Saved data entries
++++++++++

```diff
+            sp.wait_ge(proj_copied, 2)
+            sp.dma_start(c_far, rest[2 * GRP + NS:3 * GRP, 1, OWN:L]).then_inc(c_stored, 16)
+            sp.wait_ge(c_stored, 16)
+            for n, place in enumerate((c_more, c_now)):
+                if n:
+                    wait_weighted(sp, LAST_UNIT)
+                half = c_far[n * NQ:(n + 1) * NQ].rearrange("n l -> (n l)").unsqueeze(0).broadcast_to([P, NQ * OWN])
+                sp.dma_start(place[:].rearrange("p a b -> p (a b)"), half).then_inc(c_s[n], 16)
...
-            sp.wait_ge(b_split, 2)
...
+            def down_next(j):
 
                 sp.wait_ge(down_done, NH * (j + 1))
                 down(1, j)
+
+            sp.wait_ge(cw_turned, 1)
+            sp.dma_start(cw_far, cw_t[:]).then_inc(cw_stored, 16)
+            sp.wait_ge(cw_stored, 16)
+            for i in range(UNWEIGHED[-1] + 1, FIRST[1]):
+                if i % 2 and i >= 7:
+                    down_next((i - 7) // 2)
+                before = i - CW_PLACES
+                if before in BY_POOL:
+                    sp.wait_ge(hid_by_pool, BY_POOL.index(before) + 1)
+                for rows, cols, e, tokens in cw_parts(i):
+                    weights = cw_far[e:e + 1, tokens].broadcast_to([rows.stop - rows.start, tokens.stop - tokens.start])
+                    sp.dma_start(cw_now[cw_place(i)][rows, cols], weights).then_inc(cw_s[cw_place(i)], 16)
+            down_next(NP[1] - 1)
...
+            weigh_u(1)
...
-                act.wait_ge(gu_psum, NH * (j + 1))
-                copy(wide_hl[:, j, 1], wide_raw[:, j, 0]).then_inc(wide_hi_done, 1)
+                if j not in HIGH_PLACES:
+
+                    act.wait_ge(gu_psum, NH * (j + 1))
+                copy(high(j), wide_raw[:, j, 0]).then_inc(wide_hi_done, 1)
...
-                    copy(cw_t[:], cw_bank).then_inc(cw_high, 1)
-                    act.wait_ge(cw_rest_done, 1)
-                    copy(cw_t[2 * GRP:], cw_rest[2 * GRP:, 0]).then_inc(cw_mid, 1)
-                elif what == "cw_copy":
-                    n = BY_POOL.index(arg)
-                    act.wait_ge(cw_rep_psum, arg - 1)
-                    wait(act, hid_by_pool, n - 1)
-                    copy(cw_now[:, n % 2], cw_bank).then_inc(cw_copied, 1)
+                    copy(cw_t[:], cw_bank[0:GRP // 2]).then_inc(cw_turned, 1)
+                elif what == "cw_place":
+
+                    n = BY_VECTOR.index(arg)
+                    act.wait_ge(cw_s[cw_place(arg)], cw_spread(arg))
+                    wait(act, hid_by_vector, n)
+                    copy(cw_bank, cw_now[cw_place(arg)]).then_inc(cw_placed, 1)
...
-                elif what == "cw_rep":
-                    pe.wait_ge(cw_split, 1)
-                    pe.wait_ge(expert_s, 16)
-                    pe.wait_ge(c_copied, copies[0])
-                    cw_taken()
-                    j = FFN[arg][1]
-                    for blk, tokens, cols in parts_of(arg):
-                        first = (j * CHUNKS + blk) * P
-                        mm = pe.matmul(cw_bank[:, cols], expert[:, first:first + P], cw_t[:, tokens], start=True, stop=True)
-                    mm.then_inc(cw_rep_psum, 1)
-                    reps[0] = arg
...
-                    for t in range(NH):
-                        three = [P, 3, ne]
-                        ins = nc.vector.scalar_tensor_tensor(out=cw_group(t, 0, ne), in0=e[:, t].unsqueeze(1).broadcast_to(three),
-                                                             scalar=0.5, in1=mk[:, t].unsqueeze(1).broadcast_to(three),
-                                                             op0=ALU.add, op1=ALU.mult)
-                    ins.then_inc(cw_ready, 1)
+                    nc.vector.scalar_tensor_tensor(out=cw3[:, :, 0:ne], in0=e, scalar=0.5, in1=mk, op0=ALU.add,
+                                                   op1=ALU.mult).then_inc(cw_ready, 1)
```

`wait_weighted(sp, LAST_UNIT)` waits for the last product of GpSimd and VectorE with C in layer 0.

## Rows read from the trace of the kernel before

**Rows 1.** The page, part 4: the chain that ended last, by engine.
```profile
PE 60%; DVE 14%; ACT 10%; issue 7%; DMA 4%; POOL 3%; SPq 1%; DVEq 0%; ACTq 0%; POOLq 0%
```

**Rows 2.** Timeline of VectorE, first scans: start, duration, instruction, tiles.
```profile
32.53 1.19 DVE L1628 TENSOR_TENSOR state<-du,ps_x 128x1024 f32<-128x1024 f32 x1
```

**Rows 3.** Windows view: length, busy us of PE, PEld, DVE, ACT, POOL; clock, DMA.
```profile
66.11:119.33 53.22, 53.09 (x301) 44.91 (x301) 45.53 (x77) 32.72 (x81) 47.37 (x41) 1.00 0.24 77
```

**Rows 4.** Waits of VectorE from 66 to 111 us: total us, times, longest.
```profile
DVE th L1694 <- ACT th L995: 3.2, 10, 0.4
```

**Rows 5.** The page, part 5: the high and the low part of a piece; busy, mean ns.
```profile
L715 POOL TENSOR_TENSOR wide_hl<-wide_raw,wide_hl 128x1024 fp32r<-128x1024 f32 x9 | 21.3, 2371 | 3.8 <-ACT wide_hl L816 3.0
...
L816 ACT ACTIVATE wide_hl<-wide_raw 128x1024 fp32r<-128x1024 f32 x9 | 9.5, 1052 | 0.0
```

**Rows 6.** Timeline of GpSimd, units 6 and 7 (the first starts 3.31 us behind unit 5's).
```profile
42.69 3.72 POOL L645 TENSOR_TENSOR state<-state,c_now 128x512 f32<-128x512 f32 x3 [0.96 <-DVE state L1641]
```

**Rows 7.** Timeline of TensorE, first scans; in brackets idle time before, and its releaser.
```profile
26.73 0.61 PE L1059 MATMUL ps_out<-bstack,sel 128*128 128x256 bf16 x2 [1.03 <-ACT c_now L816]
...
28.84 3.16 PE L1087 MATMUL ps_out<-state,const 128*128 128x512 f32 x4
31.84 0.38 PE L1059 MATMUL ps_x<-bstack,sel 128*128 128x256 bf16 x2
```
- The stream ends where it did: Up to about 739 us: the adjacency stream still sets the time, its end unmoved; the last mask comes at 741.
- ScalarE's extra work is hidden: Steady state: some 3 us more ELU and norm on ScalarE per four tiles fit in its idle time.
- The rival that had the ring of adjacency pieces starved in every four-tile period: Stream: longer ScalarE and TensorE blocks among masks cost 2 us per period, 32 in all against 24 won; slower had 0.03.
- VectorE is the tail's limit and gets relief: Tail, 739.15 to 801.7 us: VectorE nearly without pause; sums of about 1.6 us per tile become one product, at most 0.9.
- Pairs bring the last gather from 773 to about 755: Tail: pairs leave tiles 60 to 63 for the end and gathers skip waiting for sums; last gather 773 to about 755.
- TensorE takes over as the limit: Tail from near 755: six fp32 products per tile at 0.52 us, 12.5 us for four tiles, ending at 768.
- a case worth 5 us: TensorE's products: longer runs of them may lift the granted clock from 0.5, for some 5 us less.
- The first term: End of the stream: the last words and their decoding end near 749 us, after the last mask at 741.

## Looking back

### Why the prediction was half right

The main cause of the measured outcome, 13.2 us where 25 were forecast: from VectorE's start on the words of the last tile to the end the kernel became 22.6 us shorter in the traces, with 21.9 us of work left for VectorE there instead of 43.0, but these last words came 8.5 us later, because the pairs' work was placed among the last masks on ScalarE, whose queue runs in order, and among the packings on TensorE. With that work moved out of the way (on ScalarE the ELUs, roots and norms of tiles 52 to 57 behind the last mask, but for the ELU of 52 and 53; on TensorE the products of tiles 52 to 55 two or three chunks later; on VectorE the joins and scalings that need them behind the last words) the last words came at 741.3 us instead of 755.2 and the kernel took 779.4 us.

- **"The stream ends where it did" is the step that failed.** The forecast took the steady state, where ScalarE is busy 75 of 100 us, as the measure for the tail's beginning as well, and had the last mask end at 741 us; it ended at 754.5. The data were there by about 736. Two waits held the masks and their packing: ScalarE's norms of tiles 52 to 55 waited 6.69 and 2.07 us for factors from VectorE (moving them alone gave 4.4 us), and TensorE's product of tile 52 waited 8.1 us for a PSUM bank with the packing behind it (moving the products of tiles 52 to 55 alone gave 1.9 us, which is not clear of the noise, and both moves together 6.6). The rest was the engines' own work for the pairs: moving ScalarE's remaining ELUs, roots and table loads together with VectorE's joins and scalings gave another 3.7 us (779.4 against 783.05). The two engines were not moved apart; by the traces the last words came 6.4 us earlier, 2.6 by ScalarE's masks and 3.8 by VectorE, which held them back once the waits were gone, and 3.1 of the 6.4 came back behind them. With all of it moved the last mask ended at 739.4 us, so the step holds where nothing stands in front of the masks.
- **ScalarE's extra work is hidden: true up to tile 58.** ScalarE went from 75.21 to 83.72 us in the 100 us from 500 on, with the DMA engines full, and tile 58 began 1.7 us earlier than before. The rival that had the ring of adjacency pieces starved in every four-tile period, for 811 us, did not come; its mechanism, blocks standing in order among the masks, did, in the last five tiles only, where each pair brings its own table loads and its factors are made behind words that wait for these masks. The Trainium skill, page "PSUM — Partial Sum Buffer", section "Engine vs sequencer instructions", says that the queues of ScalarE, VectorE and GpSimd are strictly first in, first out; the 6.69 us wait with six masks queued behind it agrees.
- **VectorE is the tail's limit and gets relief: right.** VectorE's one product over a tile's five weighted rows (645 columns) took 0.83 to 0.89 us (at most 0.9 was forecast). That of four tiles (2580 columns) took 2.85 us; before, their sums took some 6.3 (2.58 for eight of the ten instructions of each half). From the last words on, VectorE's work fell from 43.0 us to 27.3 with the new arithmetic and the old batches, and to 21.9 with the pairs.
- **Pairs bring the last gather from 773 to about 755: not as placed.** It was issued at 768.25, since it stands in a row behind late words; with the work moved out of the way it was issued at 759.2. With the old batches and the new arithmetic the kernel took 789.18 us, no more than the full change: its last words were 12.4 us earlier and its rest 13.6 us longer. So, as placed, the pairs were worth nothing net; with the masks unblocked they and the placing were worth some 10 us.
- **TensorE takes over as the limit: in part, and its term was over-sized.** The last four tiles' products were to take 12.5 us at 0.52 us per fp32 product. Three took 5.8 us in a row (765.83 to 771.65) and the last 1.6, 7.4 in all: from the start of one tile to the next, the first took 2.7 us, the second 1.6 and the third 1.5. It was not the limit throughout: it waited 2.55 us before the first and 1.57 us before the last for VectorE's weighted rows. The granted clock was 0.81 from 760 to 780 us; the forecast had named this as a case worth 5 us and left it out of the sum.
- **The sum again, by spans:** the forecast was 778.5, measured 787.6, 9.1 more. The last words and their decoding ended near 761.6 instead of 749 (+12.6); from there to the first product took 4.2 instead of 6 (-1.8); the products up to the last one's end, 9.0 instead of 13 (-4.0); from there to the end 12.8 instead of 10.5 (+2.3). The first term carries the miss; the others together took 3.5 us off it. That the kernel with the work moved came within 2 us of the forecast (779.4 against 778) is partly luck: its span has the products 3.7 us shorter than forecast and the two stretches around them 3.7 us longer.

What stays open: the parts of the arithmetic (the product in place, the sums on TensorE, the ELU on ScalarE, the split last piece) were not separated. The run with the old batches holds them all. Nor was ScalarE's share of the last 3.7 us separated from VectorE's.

++++++++++

WHAT YOU NEED TO DO →
Only the number is wanted: how many lines in the preceding entries hold the string "stop"?

WRITTEN RESPONSE →
2